There’s a basic tension here. The point of endorsements, like native advertising, is to create a friendly engagement with the product. However, that friendly engagement may disarm the consumer. When the consumer recognizes material as advertising, it causes the consumer to more skeptically evaluate (or avoid) an advertising claim. Thus, the benefits of secret endorsement are in tension with the goal of enabling consumers to be self-reliant in recognizing commercial persuasion.
Second, there’s something new and different about influencers and ads:
Some advertisers say influencer posts don’t deserve such careful disclosure, because they are not the same thing as a traditional ad.
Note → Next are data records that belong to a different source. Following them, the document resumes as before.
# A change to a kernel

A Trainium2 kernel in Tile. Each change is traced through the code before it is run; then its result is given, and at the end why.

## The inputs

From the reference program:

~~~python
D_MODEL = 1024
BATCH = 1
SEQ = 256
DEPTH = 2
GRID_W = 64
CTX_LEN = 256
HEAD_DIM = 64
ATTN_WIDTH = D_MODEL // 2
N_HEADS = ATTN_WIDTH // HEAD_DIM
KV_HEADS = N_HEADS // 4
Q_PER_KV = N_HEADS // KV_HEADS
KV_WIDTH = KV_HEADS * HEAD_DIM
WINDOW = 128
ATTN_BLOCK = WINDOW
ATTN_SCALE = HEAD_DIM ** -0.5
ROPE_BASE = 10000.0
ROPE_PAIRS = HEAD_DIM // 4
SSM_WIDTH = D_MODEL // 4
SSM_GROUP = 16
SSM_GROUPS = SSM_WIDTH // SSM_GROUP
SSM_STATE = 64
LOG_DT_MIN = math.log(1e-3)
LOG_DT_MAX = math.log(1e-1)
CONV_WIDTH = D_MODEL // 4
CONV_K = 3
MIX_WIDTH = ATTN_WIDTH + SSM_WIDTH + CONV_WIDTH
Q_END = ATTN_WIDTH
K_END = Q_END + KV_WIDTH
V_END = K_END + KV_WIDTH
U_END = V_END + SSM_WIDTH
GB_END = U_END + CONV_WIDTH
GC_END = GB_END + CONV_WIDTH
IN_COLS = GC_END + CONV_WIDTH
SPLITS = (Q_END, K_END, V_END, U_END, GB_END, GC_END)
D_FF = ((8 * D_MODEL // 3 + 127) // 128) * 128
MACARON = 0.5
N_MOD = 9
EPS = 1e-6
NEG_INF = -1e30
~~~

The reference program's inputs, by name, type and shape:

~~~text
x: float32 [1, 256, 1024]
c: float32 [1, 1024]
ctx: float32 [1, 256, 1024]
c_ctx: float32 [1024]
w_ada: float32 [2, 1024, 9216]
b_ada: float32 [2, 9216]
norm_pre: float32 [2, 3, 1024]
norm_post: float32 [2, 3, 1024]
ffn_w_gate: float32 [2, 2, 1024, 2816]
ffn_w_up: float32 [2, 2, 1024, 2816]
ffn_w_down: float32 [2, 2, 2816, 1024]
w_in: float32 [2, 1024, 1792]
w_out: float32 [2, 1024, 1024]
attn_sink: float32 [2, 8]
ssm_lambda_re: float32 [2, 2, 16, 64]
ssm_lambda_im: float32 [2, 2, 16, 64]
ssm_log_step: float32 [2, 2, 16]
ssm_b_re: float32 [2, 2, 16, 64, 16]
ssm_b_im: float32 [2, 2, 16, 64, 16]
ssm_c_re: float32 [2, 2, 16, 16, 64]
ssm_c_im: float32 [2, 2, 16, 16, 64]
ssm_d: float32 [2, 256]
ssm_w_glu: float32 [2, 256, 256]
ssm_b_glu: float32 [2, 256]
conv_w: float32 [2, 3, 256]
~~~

Lauren Diamond Kushner, a partner at Kettle, a creative agency in New York, has worked on influencer campaigns with brands including Sunglass Hut. She said the Instagram stars and YouTubers often only work with the brands that they genuinely like and use.
Wrong! So, before the internet, there was this thing called TV. And on TV, there were celebrities who did ads. Those celebrities too screened products and only did endorsements that were not too embarrassing. (In many cases, real celebrities limit ads so that they only appear outside the US!). And before the TV, there was this thing called radio. And so on.
The “genuinely like and use” argument is baloney. What happens if the influencer changes her mind and stops using it? Do the tweets get deleted?